╭─ Supplied material

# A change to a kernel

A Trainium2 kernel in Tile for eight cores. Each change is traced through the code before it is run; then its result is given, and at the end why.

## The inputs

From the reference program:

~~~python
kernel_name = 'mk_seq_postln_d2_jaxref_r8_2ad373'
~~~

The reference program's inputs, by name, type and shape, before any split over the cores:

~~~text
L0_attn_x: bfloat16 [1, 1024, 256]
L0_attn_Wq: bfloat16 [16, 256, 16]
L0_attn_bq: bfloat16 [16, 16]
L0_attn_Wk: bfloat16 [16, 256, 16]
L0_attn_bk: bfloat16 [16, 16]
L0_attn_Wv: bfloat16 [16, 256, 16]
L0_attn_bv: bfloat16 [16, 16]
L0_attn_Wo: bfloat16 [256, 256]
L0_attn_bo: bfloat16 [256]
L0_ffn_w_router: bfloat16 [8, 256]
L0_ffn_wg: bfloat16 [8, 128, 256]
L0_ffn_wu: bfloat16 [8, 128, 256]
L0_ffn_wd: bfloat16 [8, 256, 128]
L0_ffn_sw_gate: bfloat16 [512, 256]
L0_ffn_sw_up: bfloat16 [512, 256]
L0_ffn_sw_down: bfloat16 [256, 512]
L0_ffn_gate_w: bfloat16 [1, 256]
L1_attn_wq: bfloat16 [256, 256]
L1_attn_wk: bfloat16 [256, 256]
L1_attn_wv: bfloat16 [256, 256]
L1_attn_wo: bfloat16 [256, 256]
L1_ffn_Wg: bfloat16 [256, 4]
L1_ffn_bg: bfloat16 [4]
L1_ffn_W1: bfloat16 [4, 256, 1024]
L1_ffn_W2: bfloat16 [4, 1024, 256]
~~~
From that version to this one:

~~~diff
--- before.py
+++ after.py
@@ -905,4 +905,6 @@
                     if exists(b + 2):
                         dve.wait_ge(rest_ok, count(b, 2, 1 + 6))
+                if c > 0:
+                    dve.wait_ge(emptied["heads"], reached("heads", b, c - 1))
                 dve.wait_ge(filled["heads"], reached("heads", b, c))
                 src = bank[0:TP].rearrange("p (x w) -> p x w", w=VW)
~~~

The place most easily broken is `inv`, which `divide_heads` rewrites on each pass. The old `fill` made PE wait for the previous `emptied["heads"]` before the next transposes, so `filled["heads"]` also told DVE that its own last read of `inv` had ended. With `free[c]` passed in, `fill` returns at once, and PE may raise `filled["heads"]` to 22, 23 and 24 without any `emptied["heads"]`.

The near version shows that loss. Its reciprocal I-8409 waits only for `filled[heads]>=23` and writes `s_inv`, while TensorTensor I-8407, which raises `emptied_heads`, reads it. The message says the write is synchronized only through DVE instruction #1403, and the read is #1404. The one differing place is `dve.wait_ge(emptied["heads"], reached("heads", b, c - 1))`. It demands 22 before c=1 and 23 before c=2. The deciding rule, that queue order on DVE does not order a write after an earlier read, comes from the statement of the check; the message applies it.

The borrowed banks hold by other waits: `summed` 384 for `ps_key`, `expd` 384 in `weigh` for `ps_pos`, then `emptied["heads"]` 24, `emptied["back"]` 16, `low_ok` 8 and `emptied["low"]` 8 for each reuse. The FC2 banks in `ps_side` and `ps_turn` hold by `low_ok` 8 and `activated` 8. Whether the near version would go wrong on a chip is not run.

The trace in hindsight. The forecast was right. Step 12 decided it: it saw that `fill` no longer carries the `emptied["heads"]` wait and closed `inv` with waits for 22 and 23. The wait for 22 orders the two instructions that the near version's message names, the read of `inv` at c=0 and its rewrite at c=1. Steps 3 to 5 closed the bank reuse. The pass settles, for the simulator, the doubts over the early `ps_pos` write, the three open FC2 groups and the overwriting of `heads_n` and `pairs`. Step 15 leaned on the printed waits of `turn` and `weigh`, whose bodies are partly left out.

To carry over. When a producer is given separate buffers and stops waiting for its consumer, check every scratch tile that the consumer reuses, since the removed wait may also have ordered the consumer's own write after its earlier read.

╰─

◆ Task to carry out: Copy out every line of the data where the word "change" occurs.

◆ Result of the exercise:
# A change to a kernel
A Trainium2 kernel in Tile for eight cores. Each change is traced through the code before it is run; then its result is given, and at the end why.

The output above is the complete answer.